The government should adopt strict fiscal policies to control public spending, similar to the austerity measures implemented by many European governments, otherwise private debt will skyrocket and become a burden for the public.

on a case-by-case basis

terminating
- ending
terminating all populist policies

However, Mr Somkiat said he disagrees with the idea of terminating all populist policies, saying they should instead be analysed on a case-by-case basis.

parties - people, companies, organisations entering into some arrangement or deal
political parties

support - help, by giving money, for example สนับสนุน
shore up public support - to build support among people

instrument - a legal document
an instrument to shore up public support

It is likely that populist policies will continue to exist as political parties consider them an instrument to shore up public support, he said.

academic - someone who teaches at a college, or who studies as part of their job นักวิชาการ
independent academic

stark - harsh and unpleasant ทื่อๆ
stark social inequalities

Independent academic Nidhi Eoseewong said stark social inequalities and a manufacturing-based society are the root causes of populist policies.
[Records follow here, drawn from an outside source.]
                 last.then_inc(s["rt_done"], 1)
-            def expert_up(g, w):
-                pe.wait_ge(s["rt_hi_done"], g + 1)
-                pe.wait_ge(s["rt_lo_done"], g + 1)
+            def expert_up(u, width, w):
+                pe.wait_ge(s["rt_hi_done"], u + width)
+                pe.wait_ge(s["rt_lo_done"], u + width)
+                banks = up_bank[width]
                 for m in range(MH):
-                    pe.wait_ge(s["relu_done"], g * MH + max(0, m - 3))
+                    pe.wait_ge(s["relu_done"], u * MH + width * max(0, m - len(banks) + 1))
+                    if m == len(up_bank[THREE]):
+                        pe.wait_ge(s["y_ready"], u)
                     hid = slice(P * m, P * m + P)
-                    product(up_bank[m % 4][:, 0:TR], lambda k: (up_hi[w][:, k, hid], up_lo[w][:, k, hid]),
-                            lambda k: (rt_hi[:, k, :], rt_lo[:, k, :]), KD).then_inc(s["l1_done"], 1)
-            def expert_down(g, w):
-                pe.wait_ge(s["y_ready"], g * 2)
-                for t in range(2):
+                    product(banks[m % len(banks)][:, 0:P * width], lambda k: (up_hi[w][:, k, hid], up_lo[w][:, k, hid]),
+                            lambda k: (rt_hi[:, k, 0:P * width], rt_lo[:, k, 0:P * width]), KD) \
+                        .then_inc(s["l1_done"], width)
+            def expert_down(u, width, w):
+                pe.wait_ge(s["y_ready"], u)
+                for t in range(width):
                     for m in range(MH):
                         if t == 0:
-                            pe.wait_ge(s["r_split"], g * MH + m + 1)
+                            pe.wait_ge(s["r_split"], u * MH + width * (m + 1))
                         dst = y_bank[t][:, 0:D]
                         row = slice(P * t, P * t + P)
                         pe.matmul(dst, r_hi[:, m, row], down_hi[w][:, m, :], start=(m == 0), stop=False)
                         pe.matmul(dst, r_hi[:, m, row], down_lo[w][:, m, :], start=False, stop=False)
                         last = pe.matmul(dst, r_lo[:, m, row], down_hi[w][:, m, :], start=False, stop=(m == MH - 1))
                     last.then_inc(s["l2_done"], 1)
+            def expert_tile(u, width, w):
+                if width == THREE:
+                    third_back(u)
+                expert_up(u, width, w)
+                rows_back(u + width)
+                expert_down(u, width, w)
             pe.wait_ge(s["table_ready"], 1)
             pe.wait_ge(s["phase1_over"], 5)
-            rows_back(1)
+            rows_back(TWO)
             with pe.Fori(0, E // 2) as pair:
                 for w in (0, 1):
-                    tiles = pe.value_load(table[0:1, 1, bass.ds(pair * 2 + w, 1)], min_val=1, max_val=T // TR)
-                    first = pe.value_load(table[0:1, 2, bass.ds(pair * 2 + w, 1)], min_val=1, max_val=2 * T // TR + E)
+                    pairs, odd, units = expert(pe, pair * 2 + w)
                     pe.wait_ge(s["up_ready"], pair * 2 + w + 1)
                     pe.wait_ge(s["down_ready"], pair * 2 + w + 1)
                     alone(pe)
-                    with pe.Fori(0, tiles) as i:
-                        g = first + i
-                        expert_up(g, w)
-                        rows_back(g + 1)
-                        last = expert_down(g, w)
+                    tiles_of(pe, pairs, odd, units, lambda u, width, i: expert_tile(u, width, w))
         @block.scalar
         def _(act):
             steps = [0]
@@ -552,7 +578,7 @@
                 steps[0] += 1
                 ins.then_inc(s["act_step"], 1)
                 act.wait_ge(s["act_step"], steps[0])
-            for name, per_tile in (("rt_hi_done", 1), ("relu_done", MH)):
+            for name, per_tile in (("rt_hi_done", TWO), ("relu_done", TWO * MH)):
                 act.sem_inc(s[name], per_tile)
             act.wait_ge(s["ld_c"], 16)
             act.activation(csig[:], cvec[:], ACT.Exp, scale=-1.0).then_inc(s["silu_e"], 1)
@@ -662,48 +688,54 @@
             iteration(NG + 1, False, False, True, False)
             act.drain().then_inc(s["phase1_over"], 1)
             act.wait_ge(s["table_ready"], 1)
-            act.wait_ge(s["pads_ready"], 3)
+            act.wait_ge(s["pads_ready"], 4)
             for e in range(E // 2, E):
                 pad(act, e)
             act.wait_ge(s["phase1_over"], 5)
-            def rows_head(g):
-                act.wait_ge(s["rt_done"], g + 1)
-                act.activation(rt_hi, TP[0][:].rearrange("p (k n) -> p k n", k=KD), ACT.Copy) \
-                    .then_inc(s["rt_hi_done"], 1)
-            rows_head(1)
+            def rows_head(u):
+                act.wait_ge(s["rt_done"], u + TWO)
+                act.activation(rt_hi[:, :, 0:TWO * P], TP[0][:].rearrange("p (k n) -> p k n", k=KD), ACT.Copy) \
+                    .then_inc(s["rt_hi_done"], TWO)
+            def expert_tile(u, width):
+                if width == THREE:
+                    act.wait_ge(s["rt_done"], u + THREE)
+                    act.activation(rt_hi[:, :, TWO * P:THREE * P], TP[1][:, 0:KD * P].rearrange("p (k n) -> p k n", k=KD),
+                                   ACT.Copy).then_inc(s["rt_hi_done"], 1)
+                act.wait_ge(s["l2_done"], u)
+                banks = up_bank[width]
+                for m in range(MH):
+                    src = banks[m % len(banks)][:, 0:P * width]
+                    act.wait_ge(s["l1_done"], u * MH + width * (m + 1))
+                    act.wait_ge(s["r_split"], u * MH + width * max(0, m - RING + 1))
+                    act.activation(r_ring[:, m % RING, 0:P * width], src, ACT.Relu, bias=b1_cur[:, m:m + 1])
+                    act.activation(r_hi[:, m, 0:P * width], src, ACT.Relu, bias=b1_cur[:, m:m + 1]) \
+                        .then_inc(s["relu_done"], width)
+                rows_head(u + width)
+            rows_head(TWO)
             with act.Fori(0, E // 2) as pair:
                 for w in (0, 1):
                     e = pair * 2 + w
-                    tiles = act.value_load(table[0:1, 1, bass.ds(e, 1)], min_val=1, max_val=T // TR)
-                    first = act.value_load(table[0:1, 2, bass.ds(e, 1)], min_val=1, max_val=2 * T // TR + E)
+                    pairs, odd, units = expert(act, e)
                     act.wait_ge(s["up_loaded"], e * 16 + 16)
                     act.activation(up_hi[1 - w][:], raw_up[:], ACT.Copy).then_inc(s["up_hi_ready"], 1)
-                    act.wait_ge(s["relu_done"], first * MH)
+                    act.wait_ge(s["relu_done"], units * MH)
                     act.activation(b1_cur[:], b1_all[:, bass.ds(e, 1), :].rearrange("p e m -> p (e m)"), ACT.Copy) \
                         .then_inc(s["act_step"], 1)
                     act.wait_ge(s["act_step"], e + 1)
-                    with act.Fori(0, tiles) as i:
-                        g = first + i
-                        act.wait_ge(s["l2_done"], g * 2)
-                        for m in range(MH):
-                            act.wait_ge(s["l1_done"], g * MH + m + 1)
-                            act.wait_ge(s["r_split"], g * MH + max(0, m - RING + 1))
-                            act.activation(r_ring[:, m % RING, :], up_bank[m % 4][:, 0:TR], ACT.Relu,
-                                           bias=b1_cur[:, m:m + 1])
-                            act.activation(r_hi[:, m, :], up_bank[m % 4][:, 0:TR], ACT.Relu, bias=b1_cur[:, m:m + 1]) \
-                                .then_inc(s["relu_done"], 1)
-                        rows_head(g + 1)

income - money that people receive from work or some other source, used for household consumption and savings
redistribution - taking from one group of people and giving to another group; sharing something out differently from before, especially in a fairer way การปันส่วนหรือจัดสรรอย่างเป็นธรรม
income redistribution

enhance - to improve the quality, amount or strength of something ปรับปรุง, ทำให้ดีขึ้น ทำให้ดีเพิ่มขึ้น
enhance income redistribution

potential - the possibility of successfully doing something ที่มีศักยภาพ ที่เป็นไปได้
have the potential to enhance income redistribution

acquisition - the process of getting or buying something
product acquisition

responsibility - 1. being blamed for something that goes wrong, 2. having to take care of some task as part of your job
take full responsibility

implementing - turning a plan into a functioning system นำมาใช้จริง
the government has to take full responsibility for implementing the policies

Populist policies have the potential to enhance income redistribution and product acquisition, he said, adding that the government has to take full responsibility for implementing them.

wage - an amount of money that you earn for working, usually according to how many hours or days you work each week or month ค่าจ้าง
minimum daily wage 

policy - a plan of action to guide decisions and achieveoutcomes นโยบาย (See Wikipedia)
minimum daily wage policy

reject - to not agree with a request, offer or proposal ปฏิเสธ ไม่ยอมรับ
process - a series of actions that you take in order to achieve a result แนวทางปฏิบัติ, กระบวน, วิธีการ
they reject the policy because they lose benefits in the process

The 300-baht minimum daily wage policy is an example of an income redistribution scheme, but certain groups reject it because they lose benefits in the process, he said.